| About this exercise |
Set down the entries once more, exactly as they are written.
Data for processing START
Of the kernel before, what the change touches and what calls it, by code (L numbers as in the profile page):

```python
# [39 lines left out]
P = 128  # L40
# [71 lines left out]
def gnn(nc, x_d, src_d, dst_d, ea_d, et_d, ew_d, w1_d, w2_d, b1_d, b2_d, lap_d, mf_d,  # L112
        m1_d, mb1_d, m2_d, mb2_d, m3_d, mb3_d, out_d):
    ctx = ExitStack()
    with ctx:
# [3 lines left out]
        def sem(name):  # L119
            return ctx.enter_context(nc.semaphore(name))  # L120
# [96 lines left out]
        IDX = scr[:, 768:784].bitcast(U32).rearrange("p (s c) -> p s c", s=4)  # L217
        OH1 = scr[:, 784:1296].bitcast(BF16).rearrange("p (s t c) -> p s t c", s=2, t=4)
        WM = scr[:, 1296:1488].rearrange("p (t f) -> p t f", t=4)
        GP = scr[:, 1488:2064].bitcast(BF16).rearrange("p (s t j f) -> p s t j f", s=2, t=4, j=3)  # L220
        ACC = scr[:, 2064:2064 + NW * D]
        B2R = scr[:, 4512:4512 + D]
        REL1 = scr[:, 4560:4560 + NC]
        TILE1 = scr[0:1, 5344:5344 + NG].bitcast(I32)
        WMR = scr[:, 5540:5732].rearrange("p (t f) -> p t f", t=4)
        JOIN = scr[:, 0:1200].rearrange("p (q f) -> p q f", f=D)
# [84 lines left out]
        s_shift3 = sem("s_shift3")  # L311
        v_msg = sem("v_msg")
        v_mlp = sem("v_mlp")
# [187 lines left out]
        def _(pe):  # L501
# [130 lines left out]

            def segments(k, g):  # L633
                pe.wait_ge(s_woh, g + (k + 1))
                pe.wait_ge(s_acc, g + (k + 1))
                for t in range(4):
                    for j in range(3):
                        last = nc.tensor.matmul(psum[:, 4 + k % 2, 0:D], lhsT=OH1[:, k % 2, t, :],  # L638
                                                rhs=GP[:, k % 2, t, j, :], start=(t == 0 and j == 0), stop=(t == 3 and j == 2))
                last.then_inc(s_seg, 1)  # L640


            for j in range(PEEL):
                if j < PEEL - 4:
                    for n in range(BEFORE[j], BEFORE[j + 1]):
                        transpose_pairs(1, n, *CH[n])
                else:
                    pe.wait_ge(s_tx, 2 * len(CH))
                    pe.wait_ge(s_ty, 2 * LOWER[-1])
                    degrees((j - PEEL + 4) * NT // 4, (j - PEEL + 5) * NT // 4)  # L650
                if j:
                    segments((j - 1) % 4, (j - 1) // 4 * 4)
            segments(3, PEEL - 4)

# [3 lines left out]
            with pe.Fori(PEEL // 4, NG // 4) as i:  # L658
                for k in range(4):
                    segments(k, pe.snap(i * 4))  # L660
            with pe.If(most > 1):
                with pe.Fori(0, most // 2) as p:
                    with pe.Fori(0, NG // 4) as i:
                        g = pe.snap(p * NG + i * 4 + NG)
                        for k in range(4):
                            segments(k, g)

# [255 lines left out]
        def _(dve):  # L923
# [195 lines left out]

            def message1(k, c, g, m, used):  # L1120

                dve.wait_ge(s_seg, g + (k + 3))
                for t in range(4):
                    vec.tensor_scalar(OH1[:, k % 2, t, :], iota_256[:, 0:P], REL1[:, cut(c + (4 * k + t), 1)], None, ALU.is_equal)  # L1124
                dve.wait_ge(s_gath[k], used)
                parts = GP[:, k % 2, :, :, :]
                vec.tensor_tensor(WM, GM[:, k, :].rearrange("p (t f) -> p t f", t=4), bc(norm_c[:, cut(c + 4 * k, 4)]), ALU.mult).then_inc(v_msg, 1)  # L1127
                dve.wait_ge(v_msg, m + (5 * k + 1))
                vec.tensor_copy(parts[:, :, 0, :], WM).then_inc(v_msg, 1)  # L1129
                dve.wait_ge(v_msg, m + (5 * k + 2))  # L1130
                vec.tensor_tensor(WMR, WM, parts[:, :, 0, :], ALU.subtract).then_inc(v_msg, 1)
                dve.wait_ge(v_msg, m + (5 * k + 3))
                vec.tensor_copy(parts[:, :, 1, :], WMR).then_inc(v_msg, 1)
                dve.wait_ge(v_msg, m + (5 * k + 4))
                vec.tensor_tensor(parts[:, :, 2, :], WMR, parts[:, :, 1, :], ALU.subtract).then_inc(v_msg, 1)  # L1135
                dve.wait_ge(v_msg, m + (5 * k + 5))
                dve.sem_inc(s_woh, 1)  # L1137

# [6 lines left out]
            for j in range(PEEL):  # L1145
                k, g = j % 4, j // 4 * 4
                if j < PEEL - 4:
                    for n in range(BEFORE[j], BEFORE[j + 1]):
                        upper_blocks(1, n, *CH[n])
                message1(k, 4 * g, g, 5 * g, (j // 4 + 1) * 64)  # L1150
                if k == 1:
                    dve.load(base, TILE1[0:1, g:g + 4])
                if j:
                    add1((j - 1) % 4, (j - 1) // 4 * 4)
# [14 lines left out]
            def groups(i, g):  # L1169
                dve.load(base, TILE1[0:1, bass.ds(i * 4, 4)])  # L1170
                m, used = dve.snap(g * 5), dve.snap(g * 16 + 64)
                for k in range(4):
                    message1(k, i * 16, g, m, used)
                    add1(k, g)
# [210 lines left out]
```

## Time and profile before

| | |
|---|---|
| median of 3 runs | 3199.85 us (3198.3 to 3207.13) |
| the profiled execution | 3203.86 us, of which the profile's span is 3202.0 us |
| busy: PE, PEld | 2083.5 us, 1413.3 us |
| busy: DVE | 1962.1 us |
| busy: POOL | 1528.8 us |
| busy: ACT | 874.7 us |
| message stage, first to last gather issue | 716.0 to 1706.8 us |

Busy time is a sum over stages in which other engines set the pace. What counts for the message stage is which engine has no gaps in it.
Data for processing END
| Exercise answer |
Of the kernel before, what the change touches and what calls it, by code (L numbers as in the profile page):

```python
# [39 lines left out]
P = 128  # L40
# [71 lines left out]
def gnn(nc, x_d, src_d, dst_d, ea_d, et_d, ew_d, w1_d, w2_d, b1_d, b2_d, lap_d, mf_d,  # L112
        m1_d, mb1_d, m2_d, mb2_d, m3_d, mb3_d, out_d):
    ctx = ExitStack()
    with ctx:
# [3 lines left out]
        def sem(name):  # L119
            return ctx.enter_context(nc.semaphore(name))  # L120
# [96 lines left out]
        IDX = scr[:, 768:784].bitcast(U32).rearrange("p (s c) -> p s c", s=4)  # L217
        OH1 = scr[:, 784:1296].bitcast(BF16).rearrange("p (s t c) -> p s t c", s=2, t=4)
        WM = scr[:, 1296:1488].rearrange("p (t f) -> p t f", t=4)
        GP = scr[:, 1488:2064].bitcast(BF16).rearrange("p (s t j f) -> p s t j f", s=2, t=4, j=3)  # L220
        ACC = scr[:, 2064:2064 + NW * D]
        B2R = scr[:, 4512:4512 + D]
        REL1 = scr[:, 4560:4560 + NC]
        TILE1 = scr[0:1, 5344:5344 + NG].bitcast(I32)
        WMR = scr[:, 5540:5732].rearrange("p (t f) -> p t f", t=4)
        JOIN = scr[:, 0:1200].rearrange("p (q f) -> p q f", f=D)
# [84 lines left out]
        s_shift3 = sem("s_shift3")  # L311
        v_msg = sem("v_msg")
        v_mlp = sem("v_mlp")
# [187 lines left out]
        def _(pe):  # L501
# [130 lines left out]

            def segments(k, g):  # L633
                pe.wait_ge(s_woh, g + (k + 1))
                pe.wait_ge(s_acc, g + (k + 1))
                for t in range(4):
                    for j in range(3):
                        last = nc.tensor.matmul(psum[:, 4 + k % 2, 0:D], lhsT=OH1[:, k % 2, t, :],  # L638
                                                rhs=GP[:, k % 2, t, j, :], start=(t == 0 and j == 0), stop=(t == 3 and j == 2))
                last.then_inc(s_seg, 1)  # L640


            for j in range(PEEL):
                if j < PEEL - 4:
                    for n in range(BEFORE[j], BEFORE[j + 1]):
                        transpose_pairs(1, n, *CH[n])
                else:
                    pe.wait_ge(s_tx, 2 * len(CH))
                    pe.wait_ge(s_ty, 2 * LOWER[-1])
                    degrees((j - PEEL + 4) * NT // 4, (j - PEEL + 5) * NT // 4)  # L650
                if j:
                    segments((j - 1) % 4, (j - 1) // 4 * 4)
            segments(3, PEEL - 4)

# [3 lines left out]
            with pe.Fori(PEEL // 4, NG // 4) as i:  # L658
                for k in range(4):
                    segments(k, pe.snap(i * 4))  # L660
            with pe.If(most > 1):
                with pe.Fori(0, most // 2) as p:
                    with pe.Fori(0, NG // 4) as i:
                        g = pe.snap(p * NG + i * 4 + NG)
                        for k in range(4):
                            segments(k, g)

# [255 lines left out]
        def _(dve):  # L923
# [195 lines left out]

            def message1(k, c, g, m, used):  # L1120

                dve.wait_ge(s_seg, g + (k + 3))
                for t in range(4):
                    vec.tensor_scalar(OH1[:, k % 2, t, :], iota_256[:, 0:P], REL1[:, cut(c + (4 * k + t), 1)], None, ALU.is_equal)  # L1124
                dve.wait_ge(s_gath[k], used)
                parts = GP[:, k % 2, :, :, :]
                vec.tensor_tensor(WM, GM[:, k, :].rearrange("p (t f) -> p t f", t=4), bc(norm_c[:, cut(c + 4 * k, 4)]), ALU.mult).then_inc(v_msg, 1)  # L1127
                dve.wait_ge(v_msg, m + (5 * k + 1))
                vec.tensor_copy(parts[:, :, 0, :], WM).then_inc(v_msg, 1)  # L1129
                dve.wait_ge(v_msg, m + (5 * k + 2))  # L1130
                vec.tensor_tensor(WMR, WM, parts[:, :, 0, :], ALU.subtract).then_inc(v_msg, 1)
                dve.wait_ge(v_msg, m + (5 * k + 3))
                vec.tensor_copy(parts[:, :, 1, :], WMR).then_inc(v_msg, 1)
                dve.wait_ge(v_msg, m + (5 * k + 4))
                vec.tensor_tensor(parts[:, :, 2, :], WMR, parts[:, :, 1, :], ALU.subtract).then_inc(v_msg, 1)  # L1135
                dve.wait_ge(v_msg, m + (5 * k + 5))
                dve.sem_inc(s_woh, 1)  # L1137

# [6 lines left out]
            for j in range(PEEL):  # L1145
                k, g = j % 4, j // 4 * 4
                if j < PEEL - 4:
                    for n in range(BEFORE[j], BEFORE[j + 1]):
                        upper_blocks(1, n, *CH[n])
                message1(k, 4 * g, g, 5 * g, (j // 4 + 1) * 64)  # L1150
                if k == 1:
                    dve.load(base, TILE1[0:1, g:g + 4])
                if j:
                    add1((j - 1) % 4, (j - 1) // 4 * 4)
# [14 lines left out]
            def groups(i, g):  # L1169
                dve.load(base, TILE1[0:1, bass.ds(i * 4, 4)])  # L1170
                m, used = dve.snap(g * 5), dve.snap(g * 16 + 64)
                for k in range(4):
                    message1(k, i * 16, g, m, used)
                    add1(k, g)
# [210 lines left out]
```

## Time and profile before

| | |
|---|---|
| median of 3 runs | 3199.85 us (3198.3 to 3207.13) |
| the profiled execution | 3203.86 us, of which the profile's span is 3202.0 us |
| busy: PE, PEld | 2083.5 us, 1413.3 us |
| busy: DVE | 1962.1 us |
| busy: POOL | 1528.8 us |
| busy: ACT | 874.7 us |
| message stage, first to last gather issue | 716.0 to 1706.8 us |

Busy time is a sum over stages in which other engines set the pace. What counts for the message stage is which engine has no gaps in it.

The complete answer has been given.